The City and County Councils, together with Network Rail have now commissioned a masterplan for the station area. The brief to the appointed consultant stipulates that consideration should be given to the possibilities of re-location of the station southwards, i.e. nearer to the John Lewis store which anchors your development. You will recall that we have been calling for re-consideration of this option (which was originally mooted in 2004) for some time. Coincidently, Oxford City Council is currently consulting on its own recently-prepared Oxpens Masterplan. The area this relates to is, of course, immediately adjacent to your development site.

We are concerned that the Westgate proposals as presented show little evidence of any consideration of either of these masterplanning activities, yet they deal with extensive regeneration of an important near-central area, immediately adjacent to the Westgate site, and involving new housing, commercial uses and a hotel, as well as the key transport facilities. It is hard to see how the successful redevelopment and extension of Westgate can ignore plans which will effectively establish the future context into which it is to be placed. As an example, the Oxpens Masterplan shows transformation of Thames Street and Oxpens Road into a tree-lined boulevard, with limited traffic speeds and free pedestrian movements across it from the existing and new developments to the south. The objective is a re-connection of communities, which we would strongly support. Neither your proposals, not those of the County Council show such enhancement of Thames Street, merely engineering solutions for motor traffic associated with the Westgate development.
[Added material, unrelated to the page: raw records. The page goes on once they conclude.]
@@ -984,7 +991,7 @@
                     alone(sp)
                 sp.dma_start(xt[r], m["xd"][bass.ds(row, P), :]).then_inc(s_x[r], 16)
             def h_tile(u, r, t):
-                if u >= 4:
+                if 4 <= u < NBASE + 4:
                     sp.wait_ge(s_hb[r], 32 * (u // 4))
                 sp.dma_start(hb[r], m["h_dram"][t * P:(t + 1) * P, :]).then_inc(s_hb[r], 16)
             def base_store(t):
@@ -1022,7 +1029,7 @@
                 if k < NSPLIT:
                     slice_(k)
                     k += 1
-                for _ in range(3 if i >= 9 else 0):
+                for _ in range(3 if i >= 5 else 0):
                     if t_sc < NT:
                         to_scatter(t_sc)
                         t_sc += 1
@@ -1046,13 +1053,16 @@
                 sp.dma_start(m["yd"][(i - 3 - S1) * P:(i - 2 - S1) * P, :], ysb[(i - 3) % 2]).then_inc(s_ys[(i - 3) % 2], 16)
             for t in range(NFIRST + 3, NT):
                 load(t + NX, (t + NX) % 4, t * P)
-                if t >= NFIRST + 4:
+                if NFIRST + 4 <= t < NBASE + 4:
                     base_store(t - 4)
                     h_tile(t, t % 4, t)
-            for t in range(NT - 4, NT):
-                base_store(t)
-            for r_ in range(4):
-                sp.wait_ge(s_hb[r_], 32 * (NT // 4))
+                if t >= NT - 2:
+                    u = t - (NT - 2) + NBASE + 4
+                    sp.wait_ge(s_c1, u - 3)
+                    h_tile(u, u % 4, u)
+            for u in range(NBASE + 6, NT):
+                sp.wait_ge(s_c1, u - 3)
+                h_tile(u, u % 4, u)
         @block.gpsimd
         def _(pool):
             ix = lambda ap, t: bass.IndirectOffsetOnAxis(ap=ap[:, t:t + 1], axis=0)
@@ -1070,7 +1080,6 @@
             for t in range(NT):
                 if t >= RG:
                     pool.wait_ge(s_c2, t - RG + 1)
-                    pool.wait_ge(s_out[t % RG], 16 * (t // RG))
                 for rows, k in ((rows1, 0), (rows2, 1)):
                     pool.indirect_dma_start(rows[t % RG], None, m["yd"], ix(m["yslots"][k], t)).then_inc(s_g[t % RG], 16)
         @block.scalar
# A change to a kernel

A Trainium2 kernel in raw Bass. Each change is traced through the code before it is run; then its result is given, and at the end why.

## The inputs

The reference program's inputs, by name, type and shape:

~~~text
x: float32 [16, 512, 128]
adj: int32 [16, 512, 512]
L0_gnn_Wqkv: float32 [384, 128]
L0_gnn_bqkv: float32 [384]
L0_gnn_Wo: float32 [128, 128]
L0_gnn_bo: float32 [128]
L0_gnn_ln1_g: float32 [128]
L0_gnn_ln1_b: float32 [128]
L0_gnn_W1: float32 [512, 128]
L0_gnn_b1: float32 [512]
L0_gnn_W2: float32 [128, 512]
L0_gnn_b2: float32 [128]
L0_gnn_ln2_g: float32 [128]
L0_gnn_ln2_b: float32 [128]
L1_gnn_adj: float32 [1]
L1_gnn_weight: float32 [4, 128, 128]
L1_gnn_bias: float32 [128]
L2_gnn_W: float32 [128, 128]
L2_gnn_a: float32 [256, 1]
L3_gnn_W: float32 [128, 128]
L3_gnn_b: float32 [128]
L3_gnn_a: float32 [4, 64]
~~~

Cycling is a hugely important mode of transport in Oxford, and both the City and County Councils have policies to significantly increase the attractiveness of cycling. These are gradually being implemented, and we consider that development of the design proposals for the new Westgate should involve proper appraisal of the likely cycle traffic generation, flows and routes, and the facilities which will be required to accommodate and encourage this traffic. These issues will obviously influence road and access layouts, as well as parking and storage. The proposals presented give no indication that adequate consideration has been given to cycling as a significant mode of transport, as, of course, it already is in Oxford.

In terms of the architecture of the proposed new development, we are very concerned that it should ‘connect’ with its surroundings. As currently shown, not only are your proposals for Thames Street apparently inconsistent with the designs and philosophy being developed by the City Council, the ‘dead’ facades exacerbate the current disconnection of the city centre from its immediate surroundings. The whole of the elevation to Old Greyfriars Street is shown as totally inactive at ground level (‘activity’ at higher levels is a somewhat disingenuous concept!).

Likewise, for nearly all of Thames Street, and much of Castle Street and Norfolk Street, the proposed designs for the new buildings will clearly do nothing to stimulate human activity at street level, nor to facilitate connectivity with the surroundings. This is perhaps especially important in respect of the Castle, which could, with better connectivity, complement Westgate as its historic leisure and cultural quarter. The current Westgate proposals appear inward-looking in a manner inappropriate to a 21st-century solution for city-centre development, and redolent of the sterile exterior of the development it will replace! The surrounding streets seem designed to ‘contain’ rather than connect both vehicle traffic and pedestrians, as well as visually, and look likely to ensure the isolation of the new development from its surroundings, rather than its integration at the heart of the city.

I hope that you will accept these comments as constructive suggestions for the improvement of the current proposals, in the interests of both yourselves, as developers, and the shoppers, visitors and residents of the city, now and long into the future.